Imagine what it be like to ‘overcome fear’ or even better, to commit ‘to show up in spite of it’?  What would your life look like if you decided to live without shame?  How would that impact the choices you made on a daily basis? Or what if you went on a campaign to ‘banish regret’ and ‘conquer procrastination’?  Or determined to be proud of yourself everyday?  How might the lives of the people you touch be impacted if you vowed to ‘practice kindness’ and ‘live with compassion’?  How might deciding to ‘leave a legacy of love’ change the lives of your children?

These things seem big…I know…sometimes too big…. But I assure you, these are achievable goals.  Profound commitments which when made (and kept) will have the most far-reaching positive consequences on your life of anything you ever endeavor to do.  And ironically, goals which are easier to keep than committing to achieving a 10% increase in revenues.  Why?  Because they are within your control.  Entirely.

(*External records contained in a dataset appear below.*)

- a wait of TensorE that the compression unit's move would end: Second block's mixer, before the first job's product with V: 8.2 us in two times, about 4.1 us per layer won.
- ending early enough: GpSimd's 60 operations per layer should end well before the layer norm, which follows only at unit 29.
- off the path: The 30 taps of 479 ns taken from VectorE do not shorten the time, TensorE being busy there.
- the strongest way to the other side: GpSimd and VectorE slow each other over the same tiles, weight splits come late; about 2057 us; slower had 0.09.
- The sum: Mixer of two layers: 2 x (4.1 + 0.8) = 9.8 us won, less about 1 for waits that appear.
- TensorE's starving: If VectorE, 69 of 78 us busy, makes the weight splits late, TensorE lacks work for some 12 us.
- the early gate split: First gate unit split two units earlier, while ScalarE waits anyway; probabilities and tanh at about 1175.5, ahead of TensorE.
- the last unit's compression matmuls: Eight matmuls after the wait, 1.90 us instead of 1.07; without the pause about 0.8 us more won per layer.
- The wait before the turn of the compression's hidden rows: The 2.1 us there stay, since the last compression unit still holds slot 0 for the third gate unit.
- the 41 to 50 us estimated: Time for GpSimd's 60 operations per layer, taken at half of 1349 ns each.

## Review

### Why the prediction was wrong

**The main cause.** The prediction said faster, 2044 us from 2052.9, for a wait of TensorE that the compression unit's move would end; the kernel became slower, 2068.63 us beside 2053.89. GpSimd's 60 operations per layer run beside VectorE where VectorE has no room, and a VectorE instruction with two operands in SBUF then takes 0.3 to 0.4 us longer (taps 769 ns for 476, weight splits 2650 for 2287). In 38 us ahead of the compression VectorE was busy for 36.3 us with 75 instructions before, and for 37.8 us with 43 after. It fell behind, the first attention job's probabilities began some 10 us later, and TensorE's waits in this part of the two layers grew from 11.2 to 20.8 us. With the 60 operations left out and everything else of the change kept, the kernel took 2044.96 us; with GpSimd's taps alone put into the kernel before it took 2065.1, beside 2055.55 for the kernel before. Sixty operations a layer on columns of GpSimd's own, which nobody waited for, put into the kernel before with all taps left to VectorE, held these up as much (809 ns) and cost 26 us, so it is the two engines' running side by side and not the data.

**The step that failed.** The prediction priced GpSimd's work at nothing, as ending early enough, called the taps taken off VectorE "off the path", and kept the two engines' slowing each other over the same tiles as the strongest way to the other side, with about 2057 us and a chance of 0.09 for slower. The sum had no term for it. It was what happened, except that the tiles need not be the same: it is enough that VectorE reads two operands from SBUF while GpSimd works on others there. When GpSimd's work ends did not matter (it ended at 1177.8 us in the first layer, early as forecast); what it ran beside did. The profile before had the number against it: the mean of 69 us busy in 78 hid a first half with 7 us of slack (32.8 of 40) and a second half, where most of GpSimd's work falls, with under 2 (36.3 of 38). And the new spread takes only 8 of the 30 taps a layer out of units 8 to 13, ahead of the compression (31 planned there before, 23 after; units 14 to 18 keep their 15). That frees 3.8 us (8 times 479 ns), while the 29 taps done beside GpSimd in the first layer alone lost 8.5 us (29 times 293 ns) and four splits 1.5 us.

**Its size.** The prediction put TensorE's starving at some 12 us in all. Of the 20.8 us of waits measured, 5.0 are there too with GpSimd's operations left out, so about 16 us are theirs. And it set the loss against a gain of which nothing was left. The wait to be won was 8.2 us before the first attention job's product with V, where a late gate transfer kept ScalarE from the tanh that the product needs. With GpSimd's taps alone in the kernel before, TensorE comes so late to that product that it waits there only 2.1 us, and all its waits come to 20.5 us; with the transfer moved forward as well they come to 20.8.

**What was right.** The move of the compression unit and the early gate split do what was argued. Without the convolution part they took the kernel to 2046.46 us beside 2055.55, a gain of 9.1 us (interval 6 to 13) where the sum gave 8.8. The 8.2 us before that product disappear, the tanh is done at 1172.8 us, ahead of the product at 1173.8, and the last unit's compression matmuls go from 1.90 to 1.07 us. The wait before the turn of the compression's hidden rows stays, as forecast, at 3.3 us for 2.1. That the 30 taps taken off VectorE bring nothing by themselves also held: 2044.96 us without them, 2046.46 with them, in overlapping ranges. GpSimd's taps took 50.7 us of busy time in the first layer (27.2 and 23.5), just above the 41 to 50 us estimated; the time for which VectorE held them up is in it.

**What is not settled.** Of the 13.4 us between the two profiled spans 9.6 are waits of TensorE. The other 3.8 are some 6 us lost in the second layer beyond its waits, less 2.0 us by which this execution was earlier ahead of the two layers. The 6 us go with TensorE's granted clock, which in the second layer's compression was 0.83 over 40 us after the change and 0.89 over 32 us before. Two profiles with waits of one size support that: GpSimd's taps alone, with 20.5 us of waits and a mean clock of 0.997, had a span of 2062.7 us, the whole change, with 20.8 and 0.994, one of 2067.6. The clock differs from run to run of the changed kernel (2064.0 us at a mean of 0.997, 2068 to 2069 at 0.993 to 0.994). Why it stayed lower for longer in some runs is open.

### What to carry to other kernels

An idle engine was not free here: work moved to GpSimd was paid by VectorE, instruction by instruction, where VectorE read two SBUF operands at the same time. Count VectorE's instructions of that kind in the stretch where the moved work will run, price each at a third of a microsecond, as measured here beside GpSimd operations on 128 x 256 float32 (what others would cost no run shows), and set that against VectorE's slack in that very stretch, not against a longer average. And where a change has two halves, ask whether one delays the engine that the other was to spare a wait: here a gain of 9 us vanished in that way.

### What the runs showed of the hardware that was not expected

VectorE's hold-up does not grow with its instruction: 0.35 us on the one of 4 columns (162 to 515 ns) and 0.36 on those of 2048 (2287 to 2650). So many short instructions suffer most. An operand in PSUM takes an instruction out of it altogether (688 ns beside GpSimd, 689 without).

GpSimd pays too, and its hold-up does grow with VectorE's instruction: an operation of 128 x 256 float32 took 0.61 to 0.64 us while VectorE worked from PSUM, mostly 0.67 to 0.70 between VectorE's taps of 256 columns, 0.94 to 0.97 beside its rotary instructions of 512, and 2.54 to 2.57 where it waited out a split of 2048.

So this year, I encourage you to start here.  Start with the big things––the perspective shifters; the game changers.  The broad sweeping goals that you, (being you) will eventually take out and look at; dissect and contemplate; create intentions towards and myriad action lists and to dos for.  But not today.  Today, on this glorious first day of the New Year, put your spreadsheets back in the closet alongside that dusty old inventory of last year’s goals.  Bury them along with the ‘punitive’ and ‘never would work’ and slam that door shut.  And once you have, sit back and smile at the marvel that is your family, squeeze your lover’s hand, or simply delight in the way the morning light illuminates the landscape.

Take a breath, a sip of coffee and make your first commitment of the New Year.  Commit to make way for the positive.  Even for a day. For this day be willing to suspend judgement; silence your inner critic; muzzle the “A”.  Open your heart and mind and commit to the art of the possible.